Quattro anni dopo l'omicidio, il gup di Vibo Valentia, al termine del processo con rito abbreviato, ha condannato Ciancio a 30 anni di reclusione per l'omicidio dell'organista, accogliendo le richieste del pm Benedetta Callea e della parte civile rappresentata dall'avvocato Giovanni Vecchio. I difensori, Rosario Lopreiato e Bruno Ganino, avevano invece chiesto l'assoluzione. Il giudice ha anche accolto l'aggravamento del reato contestato a Ciancio, che inizialmente era distruzione di cadavere.
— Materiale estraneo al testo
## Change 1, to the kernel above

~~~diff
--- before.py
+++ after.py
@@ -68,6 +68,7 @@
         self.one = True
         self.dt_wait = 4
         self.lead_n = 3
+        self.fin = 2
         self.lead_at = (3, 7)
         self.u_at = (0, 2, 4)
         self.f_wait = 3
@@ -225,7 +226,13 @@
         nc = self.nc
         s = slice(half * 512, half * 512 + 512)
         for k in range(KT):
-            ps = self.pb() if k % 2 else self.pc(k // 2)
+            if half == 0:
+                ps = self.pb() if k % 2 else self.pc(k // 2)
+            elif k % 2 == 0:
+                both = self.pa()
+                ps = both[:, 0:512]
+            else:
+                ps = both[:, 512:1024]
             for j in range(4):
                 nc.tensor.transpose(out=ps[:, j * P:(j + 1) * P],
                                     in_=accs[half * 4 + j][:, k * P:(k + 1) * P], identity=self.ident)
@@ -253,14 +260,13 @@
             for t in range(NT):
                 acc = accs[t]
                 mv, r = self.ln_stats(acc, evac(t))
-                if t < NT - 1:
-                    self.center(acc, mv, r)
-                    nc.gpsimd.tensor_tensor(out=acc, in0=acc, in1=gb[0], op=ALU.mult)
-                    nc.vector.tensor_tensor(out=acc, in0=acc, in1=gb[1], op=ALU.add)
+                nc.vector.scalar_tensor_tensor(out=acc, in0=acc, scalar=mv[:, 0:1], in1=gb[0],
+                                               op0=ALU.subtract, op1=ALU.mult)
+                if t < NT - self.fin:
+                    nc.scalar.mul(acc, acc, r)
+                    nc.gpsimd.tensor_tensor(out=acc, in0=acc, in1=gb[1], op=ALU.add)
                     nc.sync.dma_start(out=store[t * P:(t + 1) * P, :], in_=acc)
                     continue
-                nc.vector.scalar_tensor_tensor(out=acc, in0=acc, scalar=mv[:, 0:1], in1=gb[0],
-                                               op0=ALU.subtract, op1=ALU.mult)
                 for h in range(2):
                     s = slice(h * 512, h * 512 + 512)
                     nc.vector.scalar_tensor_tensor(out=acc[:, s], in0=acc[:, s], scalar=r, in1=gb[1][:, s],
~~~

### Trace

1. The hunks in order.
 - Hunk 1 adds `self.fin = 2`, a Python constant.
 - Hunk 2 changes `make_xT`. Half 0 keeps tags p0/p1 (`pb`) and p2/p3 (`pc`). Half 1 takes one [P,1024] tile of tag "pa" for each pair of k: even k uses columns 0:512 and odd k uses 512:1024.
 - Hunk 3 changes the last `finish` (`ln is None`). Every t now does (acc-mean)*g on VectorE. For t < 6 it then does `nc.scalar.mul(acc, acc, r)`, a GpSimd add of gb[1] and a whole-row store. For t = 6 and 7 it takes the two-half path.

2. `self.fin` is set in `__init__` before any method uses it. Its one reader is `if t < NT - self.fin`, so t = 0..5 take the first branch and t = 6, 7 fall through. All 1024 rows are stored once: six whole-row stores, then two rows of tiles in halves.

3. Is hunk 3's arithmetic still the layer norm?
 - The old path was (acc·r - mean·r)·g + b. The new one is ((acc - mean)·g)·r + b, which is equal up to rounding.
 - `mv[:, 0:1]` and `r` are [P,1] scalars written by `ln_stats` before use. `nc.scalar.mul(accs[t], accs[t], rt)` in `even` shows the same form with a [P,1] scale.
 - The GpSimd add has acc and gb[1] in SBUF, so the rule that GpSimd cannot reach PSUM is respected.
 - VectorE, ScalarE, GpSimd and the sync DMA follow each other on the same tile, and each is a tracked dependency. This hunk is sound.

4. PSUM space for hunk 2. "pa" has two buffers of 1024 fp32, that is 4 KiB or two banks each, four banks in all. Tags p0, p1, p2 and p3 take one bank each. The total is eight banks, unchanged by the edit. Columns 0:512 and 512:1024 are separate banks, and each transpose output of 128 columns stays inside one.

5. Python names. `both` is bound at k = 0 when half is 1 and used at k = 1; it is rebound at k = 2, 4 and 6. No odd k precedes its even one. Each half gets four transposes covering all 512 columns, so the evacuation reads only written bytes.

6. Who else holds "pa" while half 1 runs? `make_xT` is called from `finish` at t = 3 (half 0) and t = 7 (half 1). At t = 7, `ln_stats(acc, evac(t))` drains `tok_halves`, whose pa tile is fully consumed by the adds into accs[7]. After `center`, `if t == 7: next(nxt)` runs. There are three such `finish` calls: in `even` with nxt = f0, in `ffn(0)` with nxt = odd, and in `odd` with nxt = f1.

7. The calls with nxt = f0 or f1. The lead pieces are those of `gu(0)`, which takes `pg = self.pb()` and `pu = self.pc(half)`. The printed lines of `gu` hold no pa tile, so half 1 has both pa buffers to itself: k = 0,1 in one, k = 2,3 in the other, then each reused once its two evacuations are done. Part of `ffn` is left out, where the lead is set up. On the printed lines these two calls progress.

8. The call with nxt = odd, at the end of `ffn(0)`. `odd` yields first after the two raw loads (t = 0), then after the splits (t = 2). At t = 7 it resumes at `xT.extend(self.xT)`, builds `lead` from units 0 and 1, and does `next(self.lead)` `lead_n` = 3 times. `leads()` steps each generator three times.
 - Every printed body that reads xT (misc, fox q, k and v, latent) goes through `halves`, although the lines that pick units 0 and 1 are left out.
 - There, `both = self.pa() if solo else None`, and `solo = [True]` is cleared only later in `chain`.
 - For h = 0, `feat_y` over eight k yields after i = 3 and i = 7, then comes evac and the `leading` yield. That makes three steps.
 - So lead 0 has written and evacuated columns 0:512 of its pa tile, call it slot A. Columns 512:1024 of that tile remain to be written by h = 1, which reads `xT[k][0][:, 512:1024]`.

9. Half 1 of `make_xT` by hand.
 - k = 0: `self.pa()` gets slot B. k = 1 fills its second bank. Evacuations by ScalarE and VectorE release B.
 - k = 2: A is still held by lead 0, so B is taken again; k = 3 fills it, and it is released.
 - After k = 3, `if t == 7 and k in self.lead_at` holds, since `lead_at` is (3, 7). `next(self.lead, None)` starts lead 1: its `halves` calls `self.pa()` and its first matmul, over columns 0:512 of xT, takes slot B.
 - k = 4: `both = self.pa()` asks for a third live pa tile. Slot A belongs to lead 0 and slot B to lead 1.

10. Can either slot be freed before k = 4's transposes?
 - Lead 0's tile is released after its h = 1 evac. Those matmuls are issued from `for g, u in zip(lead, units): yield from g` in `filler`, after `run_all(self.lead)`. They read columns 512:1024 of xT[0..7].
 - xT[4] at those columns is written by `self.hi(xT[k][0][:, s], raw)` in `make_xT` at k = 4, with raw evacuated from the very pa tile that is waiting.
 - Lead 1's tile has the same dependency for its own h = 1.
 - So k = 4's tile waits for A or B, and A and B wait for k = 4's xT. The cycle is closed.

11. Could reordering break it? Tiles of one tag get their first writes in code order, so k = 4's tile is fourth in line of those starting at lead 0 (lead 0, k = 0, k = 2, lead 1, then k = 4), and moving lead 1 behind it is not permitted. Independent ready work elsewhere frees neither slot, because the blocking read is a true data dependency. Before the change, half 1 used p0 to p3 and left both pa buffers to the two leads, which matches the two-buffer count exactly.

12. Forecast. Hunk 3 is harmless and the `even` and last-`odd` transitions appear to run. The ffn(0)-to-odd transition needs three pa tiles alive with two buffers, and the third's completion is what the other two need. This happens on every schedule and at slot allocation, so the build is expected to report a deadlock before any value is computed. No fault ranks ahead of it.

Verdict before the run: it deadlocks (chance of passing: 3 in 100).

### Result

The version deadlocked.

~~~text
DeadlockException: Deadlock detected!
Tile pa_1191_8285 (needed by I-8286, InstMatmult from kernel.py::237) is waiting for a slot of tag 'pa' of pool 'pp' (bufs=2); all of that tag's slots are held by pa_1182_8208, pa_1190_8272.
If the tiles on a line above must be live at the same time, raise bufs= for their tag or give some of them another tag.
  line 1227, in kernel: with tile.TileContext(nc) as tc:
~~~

Al momento, invece, Liberata Gallace, madre di Ciancio, è imputata, insieme all'amante Fiore d'Elia, nel processo con rito ordinario che si sta celebrando davanti la Corte d'Assise di Catanzaro.

"È stata un'indagine lunga, delicata e laboriosa, caratterizzata da non poche difficoltà dettate anche dalla particolare situazione affettiva della vittima. Si è trattato di un omicidio brutale che siamo riusciti a risolvere grazie alla professionalità dei carabinieri e dei sostituti procuratori Alessandro Pesce e Barbara Buonanno", commentò all'epoca dei fatti il procuratore facente funzioni di Vibo Valentia, Michele Sirgiovanni.